Great Wolf Resorts defines Adjusted EBITDA as net income plus (a) interest expense, net, (b) income taxes, (c) depreciation and amortization, (d) non-cash employee compensation, (e) costs associated with early extinguishment of debt, (f) pre-opening costs of resorts under development, (g) equity in earnings (loss) of affiliates, and (h) minority interests.
Adjusted EBITDA as calculated by the company is not necessarily comparable to similarly titled measures by other companies. In addition, Adjusted EBITDA (a) does not represent net income or cash flows from operations as defined by GAAP, (b) is not necessarily indicative of cash available to fund the company's cash flow needs, and (c) should not be considered as an alternative to net income, operating income, cash flows from operating activities or the company's other financial information as determined under GAAP.

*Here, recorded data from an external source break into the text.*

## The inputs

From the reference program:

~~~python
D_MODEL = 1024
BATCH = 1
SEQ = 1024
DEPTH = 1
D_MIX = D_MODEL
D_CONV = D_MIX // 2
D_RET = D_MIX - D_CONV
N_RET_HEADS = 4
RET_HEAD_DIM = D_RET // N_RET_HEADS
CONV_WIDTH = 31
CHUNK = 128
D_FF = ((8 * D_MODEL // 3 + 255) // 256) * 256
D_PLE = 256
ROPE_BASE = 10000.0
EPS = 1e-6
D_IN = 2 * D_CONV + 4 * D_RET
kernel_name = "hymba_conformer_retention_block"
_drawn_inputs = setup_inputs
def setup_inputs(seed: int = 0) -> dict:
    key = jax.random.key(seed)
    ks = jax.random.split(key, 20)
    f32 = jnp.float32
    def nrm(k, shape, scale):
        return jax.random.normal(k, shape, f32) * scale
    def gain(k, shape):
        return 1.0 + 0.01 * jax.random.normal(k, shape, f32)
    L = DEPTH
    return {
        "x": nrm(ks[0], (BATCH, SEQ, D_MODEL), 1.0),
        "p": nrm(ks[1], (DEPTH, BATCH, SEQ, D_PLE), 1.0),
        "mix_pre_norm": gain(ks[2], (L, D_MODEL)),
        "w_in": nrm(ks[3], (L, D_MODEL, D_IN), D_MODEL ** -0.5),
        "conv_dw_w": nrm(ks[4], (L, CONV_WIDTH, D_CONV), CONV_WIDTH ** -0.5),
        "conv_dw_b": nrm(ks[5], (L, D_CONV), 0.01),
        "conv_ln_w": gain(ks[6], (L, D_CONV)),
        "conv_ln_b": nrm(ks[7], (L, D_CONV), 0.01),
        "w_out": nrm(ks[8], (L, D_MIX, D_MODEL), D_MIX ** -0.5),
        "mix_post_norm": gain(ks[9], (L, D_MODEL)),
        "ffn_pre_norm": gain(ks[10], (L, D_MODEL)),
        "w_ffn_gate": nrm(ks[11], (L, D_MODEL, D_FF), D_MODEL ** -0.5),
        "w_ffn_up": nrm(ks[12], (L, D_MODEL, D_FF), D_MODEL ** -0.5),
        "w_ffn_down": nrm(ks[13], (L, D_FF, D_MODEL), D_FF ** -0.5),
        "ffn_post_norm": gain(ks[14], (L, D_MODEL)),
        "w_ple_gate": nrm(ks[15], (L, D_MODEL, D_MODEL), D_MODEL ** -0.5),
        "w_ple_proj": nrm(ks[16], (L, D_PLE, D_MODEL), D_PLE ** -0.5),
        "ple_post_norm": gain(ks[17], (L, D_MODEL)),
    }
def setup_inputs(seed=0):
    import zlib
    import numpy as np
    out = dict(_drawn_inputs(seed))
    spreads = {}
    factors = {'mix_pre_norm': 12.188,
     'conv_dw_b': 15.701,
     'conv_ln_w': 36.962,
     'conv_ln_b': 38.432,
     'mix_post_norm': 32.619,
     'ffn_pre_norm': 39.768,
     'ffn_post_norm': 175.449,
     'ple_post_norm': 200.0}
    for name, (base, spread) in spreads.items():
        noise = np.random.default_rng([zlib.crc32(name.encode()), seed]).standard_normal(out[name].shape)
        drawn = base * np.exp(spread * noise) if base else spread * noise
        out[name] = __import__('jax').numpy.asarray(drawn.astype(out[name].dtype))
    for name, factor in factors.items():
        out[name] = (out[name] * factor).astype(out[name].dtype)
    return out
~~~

Management believes Adjusted EBITDA is useful to an investor in evaluating the company's operating performance because a significant portion of its assets consists of property and equipment that are depreciated over their remaining useful lives in accordance with GAAP. Because depreciation and amortization are non-cash items, management believes that presentation of Adjusted EBITDA is a useful measure of the company's operating performance. Also, management believes measures such as Adjusted EBITDA are widely used in the hospitality and entertainment industries to measure operating performance.
Forward-Looking Statements
This press release may contain forward-looking statements within the meaning of the federal securities laws. All statements, other than statements of historical facts, including, among others, statements regarding Great Wolf Resorts' future financial position and the anticipated impact of the restatements, are forward-looking statements. Those statements include statements regarding the intent, belief or current expectations of Great Wolf Resorts, Inc. and members of its management team, as well as the assumptions on which such statements are based, and generally are identified by the use of words such as "may," "will," "seeks," "anticipates," "believes," "estimates," "expects," "plans," "intends," "should" or similar expressions. Forward-looking statements are not guarantees of future performance and involve risks and uncertainties that actual results may differ materially from those contemplated by such forward-looking statements. Many of these factors are beyond the company's ability to control or predict. Such factors include, but are not limited to, the timely resolution of the accounting matters discussed above.
Management believes these forward-looking statements are reasonable; however, undue reliance should not be placed on any forward-looking statements, which are based on current expectations. All written and oral forward-looking statements attributable to Great Wolf Resorts or persons acting on its behalf are qualified in their entirety by these cautionary statements. Further, forward-looking statements speak only as of the date they are made, and the company undertakes no obligation to update or revise forward-looking statements to reflect changed assumptions, the occurrence of unanticipated events or changes to future operating results over time unless otherwise required by law.